Sorry, dumb question, they're already running...
Peter Firmstone wrote:
How can I get Hudson to run the qa tests?
They all pass on Solaris sparc, I'd like to see Linux x86 and Windows
test results if possible.
I'd like to mark this issue resolved if possible.
Some jtreg tests are failing on my machine due to expired keys, but
this is unrelated, same tests failed prior to changes.
Cheers,
Peter.
Hudson (JIRA) wrote:
[
https://issues.apache.org/jira/browse/RIVER-142?page=com.atlassian.jira.plugin.system.issuetabpanels:comment-tabpanel&focusedCommentId=13051625#comment-13051625
]
Hudson commented on RIVER-142:
------------------------------
Integrated in River-trunk #493 (See
[https://builds.apache.org/job/River-trunk/493/])
River-142 Slightly different to the original patch, this commit
fixes delayed garbage collection synchronization issues by processing
expired leases immediately, without locking the entire object table.

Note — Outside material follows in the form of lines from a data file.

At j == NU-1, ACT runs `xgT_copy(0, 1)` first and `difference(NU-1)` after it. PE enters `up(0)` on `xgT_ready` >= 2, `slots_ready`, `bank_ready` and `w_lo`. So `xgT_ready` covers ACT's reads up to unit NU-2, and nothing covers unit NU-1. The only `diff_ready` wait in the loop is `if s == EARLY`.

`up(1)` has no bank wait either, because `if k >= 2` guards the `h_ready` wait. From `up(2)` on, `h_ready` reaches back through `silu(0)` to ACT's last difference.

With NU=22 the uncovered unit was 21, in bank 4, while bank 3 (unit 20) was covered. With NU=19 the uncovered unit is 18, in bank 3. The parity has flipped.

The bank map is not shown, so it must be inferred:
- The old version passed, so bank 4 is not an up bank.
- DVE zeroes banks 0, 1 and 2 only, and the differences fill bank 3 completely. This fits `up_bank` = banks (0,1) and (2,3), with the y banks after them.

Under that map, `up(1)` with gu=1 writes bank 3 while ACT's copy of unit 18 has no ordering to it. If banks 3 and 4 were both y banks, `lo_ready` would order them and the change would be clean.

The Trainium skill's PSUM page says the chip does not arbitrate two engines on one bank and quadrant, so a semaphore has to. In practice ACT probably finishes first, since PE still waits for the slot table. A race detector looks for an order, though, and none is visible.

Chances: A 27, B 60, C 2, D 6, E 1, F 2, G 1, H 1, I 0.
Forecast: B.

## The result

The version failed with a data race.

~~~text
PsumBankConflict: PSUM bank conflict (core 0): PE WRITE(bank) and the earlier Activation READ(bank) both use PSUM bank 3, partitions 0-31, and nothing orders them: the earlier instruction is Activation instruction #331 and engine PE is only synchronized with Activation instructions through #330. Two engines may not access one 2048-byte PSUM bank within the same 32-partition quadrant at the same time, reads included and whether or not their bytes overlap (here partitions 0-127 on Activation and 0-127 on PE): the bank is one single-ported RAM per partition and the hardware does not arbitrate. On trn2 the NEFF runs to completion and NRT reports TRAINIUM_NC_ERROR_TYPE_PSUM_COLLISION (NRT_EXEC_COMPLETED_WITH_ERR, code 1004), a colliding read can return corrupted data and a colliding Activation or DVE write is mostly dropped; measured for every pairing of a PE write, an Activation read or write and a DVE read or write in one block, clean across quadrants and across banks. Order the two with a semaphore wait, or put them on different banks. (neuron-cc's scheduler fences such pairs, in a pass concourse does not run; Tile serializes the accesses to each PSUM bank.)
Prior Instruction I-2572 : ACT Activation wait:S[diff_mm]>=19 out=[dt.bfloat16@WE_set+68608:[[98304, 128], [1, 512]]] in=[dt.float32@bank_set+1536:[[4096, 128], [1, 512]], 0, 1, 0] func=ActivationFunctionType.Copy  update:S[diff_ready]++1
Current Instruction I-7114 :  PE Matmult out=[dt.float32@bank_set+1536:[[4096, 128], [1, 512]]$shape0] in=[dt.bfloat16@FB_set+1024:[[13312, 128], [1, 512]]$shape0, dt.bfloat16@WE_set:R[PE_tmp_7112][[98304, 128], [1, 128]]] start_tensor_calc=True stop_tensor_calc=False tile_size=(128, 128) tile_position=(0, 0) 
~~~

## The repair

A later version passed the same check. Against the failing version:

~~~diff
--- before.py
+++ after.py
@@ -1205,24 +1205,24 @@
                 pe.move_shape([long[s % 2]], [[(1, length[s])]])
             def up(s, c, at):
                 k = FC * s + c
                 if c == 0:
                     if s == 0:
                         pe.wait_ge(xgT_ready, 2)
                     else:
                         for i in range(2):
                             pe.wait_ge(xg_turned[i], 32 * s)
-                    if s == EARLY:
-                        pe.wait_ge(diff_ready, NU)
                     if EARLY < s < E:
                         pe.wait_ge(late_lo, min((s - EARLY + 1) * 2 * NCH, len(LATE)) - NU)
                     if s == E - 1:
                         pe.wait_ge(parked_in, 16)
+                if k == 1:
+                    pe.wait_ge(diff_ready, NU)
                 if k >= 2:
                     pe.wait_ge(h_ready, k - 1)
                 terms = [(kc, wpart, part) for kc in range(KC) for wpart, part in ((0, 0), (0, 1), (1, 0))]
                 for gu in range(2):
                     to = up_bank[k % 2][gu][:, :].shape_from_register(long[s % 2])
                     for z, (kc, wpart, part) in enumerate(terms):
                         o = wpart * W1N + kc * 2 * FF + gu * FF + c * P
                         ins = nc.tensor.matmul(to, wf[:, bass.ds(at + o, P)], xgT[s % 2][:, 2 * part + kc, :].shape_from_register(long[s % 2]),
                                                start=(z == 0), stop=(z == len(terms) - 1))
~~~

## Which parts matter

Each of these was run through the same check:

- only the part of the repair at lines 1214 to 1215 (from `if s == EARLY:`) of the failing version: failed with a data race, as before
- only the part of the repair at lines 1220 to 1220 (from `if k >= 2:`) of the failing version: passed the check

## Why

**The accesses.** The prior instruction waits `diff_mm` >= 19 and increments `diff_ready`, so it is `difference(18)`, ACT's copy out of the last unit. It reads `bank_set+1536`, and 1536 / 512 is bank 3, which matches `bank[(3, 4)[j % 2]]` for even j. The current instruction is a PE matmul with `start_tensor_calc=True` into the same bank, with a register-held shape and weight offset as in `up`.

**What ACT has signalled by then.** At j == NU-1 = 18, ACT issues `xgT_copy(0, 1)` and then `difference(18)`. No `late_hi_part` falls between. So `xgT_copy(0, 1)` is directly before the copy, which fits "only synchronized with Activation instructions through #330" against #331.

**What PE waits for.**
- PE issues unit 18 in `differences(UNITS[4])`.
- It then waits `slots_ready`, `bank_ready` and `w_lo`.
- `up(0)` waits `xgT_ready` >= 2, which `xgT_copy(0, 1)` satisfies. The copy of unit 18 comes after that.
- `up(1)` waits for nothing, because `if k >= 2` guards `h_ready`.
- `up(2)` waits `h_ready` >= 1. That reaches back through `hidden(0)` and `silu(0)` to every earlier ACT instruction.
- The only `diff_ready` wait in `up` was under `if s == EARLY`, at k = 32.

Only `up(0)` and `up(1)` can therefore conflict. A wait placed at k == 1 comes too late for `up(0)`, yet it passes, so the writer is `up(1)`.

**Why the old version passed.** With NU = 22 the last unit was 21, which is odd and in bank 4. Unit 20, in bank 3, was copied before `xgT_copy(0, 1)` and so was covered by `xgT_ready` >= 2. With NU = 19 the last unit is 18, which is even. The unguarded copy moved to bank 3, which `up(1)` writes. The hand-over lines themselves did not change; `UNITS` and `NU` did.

Lease has been changed to be responsible for expiry, notification
and processing (on the garbage collection thread), synchronized
internally. A Lease in the object table must now be replaced once it
expires and cannot be renewed, it is removed from the table after it
is marked expired, to prevent garbage collection of potentially
active leases. Internal classes have been separated from ObjectTable
and BasicExportTable to encapsulate or simplify synchronization and
locking. Target is now more faithful to Exporter.unexport's
documented behaviour and interrupts dispatched method calls when
force is true when possible.
I wasn't able to create a test to simulate the original failure
condition, to do so requires a large number of leases to be processed
(to create a time window to process garbage collection of leases
after releasing the table lock) and proper timing of dirty calls,
garbage collection and clean calls. The new code processes the lease
immediately and isn't subject to the time window.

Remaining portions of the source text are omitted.